I quite don't know what this loop does.
int atoi(char s[])
{
int i, n;
n = 0;
for (i = 0; s[i] >= '0' && s[i] <= '9'; ++i)
n = 10 * n + (s[i] - '0');
return n;
}
This part I don't get:
for (i = 0; s[i] >= '0' && s[i] <= '9'; ++i)
n = 10 * n + (s[i] - '0');
I get the whole for loop inside parentheses, and what s[i] - '0' does.
But I don't get what kind of operation is going on here --> n = 10 * n.
I don't know what n is representing and why is multiplying 10.
I know it's converting string of digits to numeric equivalent, but I just don't get the whole operation there.
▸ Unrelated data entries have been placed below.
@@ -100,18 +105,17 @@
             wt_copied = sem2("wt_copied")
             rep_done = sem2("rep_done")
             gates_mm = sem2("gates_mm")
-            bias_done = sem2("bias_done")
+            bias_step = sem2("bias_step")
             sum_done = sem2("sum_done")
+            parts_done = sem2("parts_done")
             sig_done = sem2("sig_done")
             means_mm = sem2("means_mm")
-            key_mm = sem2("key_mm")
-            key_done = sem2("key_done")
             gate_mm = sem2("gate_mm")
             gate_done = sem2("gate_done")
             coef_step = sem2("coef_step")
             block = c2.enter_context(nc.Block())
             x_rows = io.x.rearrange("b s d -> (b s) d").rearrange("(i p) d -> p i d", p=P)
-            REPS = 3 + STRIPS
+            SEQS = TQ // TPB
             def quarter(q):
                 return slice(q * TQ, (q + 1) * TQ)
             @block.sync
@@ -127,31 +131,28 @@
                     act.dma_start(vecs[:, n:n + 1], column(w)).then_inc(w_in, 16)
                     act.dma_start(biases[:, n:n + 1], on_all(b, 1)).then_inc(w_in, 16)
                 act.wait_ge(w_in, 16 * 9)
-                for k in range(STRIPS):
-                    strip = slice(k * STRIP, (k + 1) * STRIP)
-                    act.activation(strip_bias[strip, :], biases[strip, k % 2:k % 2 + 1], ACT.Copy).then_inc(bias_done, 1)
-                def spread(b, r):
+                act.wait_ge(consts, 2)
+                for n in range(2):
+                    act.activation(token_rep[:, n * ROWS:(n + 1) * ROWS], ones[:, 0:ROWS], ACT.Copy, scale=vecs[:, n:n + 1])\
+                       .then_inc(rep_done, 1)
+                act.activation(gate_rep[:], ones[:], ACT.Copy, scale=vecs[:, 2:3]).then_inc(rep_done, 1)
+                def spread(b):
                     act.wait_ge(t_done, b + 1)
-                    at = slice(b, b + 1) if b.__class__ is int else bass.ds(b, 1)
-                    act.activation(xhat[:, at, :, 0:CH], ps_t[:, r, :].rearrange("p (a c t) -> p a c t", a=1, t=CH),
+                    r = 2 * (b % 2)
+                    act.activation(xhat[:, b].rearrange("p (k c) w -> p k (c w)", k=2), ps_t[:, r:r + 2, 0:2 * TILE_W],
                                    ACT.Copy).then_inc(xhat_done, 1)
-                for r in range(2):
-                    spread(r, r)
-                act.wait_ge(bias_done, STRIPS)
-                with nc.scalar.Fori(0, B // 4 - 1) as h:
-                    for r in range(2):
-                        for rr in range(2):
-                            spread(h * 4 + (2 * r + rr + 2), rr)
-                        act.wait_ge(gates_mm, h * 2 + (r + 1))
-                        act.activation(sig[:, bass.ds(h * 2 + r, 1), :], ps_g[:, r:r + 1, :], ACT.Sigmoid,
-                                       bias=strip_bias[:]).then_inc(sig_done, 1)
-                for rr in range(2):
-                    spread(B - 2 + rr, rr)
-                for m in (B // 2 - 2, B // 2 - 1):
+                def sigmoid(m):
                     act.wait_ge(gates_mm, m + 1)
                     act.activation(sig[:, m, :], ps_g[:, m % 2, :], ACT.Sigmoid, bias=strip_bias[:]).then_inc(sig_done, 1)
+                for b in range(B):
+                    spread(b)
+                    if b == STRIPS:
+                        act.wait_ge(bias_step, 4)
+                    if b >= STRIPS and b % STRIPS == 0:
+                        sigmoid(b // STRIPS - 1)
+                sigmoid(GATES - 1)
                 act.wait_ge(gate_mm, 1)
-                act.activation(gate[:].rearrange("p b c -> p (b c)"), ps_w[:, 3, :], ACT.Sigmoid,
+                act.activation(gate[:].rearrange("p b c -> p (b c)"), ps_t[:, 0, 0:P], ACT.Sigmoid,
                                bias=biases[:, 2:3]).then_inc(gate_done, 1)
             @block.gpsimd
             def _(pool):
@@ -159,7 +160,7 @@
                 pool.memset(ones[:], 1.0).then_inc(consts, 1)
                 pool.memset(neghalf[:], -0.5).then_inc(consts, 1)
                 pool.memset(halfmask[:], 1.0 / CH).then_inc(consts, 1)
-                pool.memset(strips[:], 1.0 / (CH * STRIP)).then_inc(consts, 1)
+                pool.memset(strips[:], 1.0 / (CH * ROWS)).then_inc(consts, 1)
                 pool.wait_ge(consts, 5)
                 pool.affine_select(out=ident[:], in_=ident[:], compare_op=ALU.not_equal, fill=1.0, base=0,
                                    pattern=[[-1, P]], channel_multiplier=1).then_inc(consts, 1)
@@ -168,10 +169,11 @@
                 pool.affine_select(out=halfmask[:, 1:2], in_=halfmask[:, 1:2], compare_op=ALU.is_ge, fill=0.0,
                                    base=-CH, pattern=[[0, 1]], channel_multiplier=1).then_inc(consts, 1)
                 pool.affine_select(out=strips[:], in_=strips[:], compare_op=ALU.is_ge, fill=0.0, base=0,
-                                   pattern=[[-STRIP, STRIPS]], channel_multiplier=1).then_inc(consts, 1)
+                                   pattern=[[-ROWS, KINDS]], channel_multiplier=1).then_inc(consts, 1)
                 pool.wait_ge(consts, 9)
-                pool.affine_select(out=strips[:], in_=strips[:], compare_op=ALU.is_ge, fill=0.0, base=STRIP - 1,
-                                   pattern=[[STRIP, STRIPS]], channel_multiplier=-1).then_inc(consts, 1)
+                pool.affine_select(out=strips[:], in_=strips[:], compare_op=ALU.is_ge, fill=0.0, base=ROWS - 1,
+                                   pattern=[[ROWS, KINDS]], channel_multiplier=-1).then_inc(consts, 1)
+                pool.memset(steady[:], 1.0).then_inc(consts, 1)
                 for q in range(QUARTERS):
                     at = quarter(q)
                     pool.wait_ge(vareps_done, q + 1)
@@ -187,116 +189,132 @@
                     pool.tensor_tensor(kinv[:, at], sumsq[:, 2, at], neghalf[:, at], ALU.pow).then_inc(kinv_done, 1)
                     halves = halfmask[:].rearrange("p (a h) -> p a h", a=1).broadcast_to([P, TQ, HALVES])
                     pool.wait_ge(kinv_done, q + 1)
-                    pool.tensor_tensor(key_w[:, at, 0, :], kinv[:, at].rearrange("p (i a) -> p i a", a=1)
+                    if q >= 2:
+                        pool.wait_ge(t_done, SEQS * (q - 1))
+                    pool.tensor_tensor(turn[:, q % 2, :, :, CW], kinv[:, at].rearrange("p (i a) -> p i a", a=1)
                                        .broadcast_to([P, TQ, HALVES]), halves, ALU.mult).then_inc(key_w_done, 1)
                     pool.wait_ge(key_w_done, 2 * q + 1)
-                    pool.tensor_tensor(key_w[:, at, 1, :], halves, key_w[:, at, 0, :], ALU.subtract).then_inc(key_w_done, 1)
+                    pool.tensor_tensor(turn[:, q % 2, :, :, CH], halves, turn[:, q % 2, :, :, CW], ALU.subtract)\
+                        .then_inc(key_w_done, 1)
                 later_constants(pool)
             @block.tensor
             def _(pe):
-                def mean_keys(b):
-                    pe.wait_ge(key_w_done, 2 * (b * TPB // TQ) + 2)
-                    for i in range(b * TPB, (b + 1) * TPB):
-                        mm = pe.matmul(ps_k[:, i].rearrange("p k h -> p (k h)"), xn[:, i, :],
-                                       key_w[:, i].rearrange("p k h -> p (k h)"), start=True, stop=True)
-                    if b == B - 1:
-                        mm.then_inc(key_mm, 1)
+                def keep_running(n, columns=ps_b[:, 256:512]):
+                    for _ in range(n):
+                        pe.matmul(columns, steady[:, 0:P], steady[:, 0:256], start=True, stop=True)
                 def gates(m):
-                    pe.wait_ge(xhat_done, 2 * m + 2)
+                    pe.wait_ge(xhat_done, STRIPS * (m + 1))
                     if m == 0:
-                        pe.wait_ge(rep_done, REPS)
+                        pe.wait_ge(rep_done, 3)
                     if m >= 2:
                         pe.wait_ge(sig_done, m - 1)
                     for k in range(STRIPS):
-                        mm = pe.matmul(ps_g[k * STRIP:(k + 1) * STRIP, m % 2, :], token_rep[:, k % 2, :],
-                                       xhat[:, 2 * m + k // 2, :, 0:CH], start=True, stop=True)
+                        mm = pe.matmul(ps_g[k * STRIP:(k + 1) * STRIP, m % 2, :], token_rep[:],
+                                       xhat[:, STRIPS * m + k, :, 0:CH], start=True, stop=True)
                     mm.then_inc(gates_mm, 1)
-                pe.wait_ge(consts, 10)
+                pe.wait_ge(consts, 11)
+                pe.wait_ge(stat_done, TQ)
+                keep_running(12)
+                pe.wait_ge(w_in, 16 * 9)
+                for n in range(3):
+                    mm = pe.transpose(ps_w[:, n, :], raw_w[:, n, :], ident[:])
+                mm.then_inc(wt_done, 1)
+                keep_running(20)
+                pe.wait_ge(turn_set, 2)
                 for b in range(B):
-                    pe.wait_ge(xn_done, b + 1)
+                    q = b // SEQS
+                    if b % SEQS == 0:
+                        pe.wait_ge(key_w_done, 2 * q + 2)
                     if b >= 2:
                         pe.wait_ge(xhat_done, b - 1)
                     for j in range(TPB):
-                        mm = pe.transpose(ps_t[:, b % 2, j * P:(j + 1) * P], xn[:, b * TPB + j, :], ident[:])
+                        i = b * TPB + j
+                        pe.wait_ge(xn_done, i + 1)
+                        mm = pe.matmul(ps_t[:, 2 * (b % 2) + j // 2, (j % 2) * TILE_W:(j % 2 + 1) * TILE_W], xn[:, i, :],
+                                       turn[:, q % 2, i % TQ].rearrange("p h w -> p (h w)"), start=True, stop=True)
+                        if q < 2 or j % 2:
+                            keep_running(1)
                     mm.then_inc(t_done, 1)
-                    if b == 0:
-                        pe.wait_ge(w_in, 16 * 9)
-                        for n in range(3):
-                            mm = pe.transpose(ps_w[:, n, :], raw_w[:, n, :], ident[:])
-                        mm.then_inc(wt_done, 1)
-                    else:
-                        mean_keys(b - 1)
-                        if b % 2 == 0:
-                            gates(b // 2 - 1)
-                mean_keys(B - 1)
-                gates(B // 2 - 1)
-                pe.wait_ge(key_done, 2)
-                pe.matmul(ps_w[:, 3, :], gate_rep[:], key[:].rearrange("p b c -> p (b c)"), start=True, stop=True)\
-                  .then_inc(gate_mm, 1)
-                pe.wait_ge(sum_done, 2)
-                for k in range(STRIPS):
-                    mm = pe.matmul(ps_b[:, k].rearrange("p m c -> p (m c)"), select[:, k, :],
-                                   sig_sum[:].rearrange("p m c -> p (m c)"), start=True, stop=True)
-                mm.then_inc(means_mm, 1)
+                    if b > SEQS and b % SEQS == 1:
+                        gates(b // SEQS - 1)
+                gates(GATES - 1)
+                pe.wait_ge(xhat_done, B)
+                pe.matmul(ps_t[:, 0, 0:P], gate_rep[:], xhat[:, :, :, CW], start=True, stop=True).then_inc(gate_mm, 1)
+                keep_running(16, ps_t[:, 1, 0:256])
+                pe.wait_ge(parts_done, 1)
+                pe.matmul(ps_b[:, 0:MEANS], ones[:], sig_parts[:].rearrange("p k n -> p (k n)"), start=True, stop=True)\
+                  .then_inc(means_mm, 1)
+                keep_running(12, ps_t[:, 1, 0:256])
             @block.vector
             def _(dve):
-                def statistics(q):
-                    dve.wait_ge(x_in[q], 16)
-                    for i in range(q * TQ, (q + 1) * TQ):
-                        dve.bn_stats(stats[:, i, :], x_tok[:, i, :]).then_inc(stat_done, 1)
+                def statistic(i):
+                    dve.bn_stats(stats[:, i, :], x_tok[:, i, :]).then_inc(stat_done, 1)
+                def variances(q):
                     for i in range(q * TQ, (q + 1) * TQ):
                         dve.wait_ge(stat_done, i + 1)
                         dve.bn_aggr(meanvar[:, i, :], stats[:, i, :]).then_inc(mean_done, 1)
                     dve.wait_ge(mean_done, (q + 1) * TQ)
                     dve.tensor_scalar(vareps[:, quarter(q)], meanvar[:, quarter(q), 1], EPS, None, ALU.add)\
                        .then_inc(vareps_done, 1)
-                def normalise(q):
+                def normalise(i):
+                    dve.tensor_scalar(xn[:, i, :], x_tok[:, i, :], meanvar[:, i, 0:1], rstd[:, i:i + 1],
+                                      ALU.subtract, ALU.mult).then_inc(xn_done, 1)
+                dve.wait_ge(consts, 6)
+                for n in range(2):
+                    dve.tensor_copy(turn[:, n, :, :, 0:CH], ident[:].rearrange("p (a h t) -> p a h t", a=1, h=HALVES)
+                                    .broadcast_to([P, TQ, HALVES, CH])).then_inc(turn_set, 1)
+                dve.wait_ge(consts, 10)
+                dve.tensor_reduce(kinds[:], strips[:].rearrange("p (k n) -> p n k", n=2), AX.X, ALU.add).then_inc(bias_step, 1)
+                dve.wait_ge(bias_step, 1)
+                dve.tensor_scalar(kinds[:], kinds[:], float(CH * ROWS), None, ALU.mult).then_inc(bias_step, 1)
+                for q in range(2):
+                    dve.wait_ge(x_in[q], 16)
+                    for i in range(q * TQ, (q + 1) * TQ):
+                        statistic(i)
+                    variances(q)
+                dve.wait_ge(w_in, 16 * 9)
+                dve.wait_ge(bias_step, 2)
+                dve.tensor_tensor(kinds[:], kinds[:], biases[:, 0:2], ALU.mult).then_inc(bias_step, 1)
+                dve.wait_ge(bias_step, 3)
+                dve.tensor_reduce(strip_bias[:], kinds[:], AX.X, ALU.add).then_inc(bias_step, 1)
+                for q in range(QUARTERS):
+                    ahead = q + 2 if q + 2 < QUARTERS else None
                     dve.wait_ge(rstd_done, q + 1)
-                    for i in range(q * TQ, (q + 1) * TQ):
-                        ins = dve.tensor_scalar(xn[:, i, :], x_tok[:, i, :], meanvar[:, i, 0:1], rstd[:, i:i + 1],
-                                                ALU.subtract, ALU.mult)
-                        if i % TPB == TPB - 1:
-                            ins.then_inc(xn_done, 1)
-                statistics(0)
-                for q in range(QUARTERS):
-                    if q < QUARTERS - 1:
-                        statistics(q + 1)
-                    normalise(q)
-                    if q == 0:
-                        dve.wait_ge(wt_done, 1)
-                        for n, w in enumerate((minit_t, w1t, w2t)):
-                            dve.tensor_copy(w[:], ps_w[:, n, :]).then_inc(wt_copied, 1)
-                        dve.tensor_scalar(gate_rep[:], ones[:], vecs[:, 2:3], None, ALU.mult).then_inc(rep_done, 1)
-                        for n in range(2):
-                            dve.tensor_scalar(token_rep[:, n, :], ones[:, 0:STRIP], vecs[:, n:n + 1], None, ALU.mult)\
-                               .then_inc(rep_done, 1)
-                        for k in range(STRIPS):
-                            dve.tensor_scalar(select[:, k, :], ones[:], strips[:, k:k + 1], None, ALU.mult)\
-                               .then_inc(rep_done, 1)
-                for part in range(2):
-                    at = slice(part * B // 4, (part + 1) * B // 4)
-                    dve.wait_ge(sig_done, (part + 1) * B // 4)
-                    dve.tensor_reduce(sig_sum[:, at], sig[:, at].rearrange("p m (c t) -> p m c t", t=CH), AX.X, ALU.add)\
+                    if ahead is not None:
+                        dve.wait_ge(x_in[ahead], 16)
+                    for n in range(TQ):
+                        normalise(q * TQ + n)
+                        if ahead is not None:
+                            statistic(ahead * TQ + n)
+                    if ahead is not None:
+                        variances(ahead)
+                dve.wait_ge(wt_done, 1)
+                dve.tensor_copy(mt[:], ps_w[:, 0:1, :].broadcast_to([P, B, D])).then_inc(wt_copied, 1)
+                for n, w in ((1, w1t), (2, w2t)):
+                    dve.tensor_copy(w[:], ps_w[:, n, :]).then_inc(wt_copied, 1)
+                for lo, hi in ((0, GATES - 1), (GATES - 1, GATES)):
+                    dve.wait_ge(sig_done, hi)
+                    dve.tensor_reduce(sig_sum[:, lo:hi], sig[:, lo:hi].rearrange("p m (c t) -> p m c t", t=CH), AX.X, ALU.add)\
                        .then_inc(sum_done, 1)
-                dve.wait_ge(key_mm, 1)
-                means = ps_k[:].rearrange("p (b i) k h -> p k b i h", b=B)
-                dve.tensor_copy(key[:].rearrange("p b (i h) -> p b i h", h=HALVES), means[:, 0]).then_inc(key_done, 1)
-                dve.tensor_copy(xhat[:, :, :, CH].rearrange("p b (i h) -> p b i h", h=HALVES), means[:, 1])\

But I don't get what kind of operation is going on here --> n = 10 * n
That's just how you build a number digit by digit. It's basically the same as it would work if you were writing a calculator. If I wrote a simple calculator, here's how it would handle the input 547:
Start with 0
5 ==> 0*10 + 5 = 5
4 ==> 5*10 + 4 = 54
7 ==> 54*10 + 7 = 547
Basically, atoi does, the exact same thing, but instead of reading each digit from button presses, it's reading them from a string. Each time you read a new digit, you do n *= 10 to make room for that next digit, which just gets directly added on the end.
n is the digits that has already been processed. For instance, for the string "123", first, the program gets digit 1, convert it to integer and store it in n, and then get the next digit 2, this is where n = 10 * n is useful, the previous 1 is multiplied by 10, and added to the next digit 2, the result is 12, and this is stored as the current n.
The same goes on, when processing 3, the previous stored 12 is multiplied by 10, results in 120 and added to 3, ended as 123 as result.